17 February 2013
Bullhead was Belgium’s official entry for the Best Foreign Language film Academy Award last year. It made the shortlist but eventually lost to the far superior A Separation from Iran. It is a decent drama that boasts an incredible central performance by Rust and Bone’s Matthias Schoenaerts. For a feature debut, you could do a lot worse than this.
Yet it feels like so much is crammed into a sizeable 2-hours-and-change running time. Schoenaerts plays Jacky, the eldest of the Flemish-speaking Vanmarsenille boys, who run a cattle farm in Wallonia. We first meet him intimidating a fellow farmer to sell his bulls only to the Vanmarsenille family. Jacky is a brutal force of nature - built of muscle and bad temper. Schoenaerts reportedly gained 27kg to get the effect. He is less than subtly the bullhead of the title. When he speaks, it comes out in short bursts, accentuated with gasps and loud exhalations. you can almost see smoke coming out of his nostrils. He doesn’t feel comfortable in his skin and he is unable to concentrate on anything for more than a few minutes before unleashing his formidable force on something or someone.
He is reluctant to engage in starting a business partnership with a well-known Flemish right-wing mafia to control the animal hormone business, but his family is in insistent that it will be beneficial for their farm. Unlucky for him, the mafia have just executed the top police officer in the country dealing with the hormone mafia. When police takes a whiff of this potential partnership, he unwittingly finds himself in the middle of a massive police investigation.
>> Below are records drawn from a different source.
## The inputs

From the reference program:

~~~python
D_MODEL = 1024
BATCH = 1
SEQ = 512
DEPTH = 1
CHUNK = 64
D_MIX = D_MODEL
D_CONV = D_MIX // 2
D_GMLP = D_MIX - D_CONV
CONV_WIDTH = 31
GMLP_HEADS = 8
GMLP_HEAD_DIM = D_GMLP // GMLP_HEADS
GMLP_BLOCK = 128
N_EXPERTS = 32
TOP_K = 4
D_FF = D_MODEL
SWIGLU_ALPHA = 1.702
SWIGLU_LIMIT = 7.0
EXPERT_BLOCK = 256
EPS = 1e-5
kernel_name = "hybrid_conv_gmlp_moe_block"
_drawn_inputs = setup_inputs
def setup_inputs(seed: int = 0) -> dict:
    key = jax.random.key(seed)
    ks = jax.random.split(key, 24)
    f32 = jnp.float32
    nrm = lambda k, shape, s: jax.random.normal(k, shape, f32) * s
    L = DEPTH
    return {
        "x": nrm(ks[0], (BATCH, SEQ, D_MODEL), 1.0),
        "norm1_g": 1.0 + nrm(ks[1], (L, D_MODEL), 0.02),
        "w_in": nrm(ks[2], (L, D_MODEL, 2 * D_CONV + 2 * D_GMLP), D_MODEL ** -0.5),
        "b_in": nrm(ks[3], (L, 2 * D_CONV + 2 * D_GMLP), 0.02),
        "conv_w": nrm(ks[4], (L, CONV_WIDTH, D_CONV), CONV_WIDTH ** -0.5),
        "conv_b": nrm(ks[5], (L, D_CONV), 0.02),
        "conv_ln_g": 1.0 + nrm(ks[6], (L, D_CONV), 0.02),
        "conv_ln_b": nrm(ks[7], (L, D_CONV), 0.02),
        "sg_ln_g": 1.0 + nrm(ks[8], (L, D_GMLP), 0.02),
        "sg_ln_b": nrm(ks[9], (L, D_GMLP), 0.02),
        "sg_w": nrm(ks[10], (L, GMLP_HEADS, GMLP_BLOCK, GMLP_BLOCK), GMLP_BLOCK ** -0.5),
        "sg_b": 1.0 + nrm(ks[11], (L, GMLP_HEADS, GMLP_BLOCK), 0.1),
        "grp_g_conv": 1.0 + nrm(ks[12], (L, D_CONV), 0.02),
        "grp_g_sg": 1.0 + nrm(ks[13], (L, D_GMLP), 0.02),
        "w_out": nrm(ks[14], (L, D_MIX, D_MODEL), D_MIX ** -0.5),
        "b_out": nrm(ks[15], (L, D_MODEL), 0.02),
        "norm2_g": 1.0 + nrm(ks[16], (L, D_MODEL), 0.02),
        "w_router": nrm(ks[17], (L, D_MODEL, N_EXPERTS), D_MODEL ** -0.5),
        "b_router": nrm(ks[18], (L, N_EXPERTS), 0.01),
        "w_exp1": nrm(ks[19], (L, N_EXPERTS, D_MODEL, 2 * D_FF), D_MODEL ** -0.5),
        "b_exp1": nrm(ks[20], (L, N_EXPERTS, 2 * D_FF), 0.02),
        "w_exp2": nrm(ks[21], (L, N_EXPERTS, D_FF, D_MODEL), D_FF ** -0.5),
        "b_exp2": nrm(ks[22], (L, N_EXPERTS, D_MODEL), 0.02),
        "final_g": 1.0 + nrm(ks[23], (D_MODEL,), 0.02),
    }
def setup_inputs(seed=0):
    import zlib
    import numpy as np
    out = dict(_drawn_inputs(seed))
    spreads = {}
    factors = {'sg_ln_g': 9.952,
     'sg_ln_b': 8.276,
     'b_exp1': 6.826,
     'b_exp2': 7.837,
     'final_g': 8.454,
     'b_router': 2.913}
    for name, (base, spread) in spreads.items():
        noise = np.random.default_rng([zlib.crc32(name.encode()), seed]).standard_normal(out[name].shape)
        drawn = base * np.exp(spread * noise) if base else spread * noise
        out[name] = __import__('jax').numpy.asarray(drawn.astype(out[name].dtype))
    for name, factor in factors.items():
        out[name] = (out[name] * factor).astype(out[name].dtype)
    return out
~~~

There is enough drama for an edge-of-your-seat thriller there, but writer-director Michaël R. Roskam opts for a little bit more, which pays off in an uneven fashion. Jacky is haunted by a gruesome childhood ‘accident’, which rears its ugly head wherever he turns. The coincidental involvement of his childhood friend with the hormone mafia only serves as a weak connection between his inner turmoil and the external one he will find himself in.
Personally, I found Jacky’s inner drama far more compelling than the hormone mafia storyline, which gets overly melodramatic and downright nonsensical towards the end. In fact the last 20 minutes or so completely undermines all Roskam have done up to that point. The childhood trauma, which I cannot give away for fear of spoiling it, is truly a unique and perplexing conflict - one which could have played out in many different ways. I think Roskam should have picked a far less interesting backstory to get insight into his characters than this.
Roskam also points at the rather jaded relationship between the French-speaking Walloons and the Flemish-speakers, but all that tension only appears on the surface - so much more could have been done to reflect that in the actual drama without resorting to bland racial slurs.
Overall it is good film with some very memorable performances. Roskam’s feature debut points to a director who won’t shy away from big questions, but I think he should tackle them one by one rather than wholesale.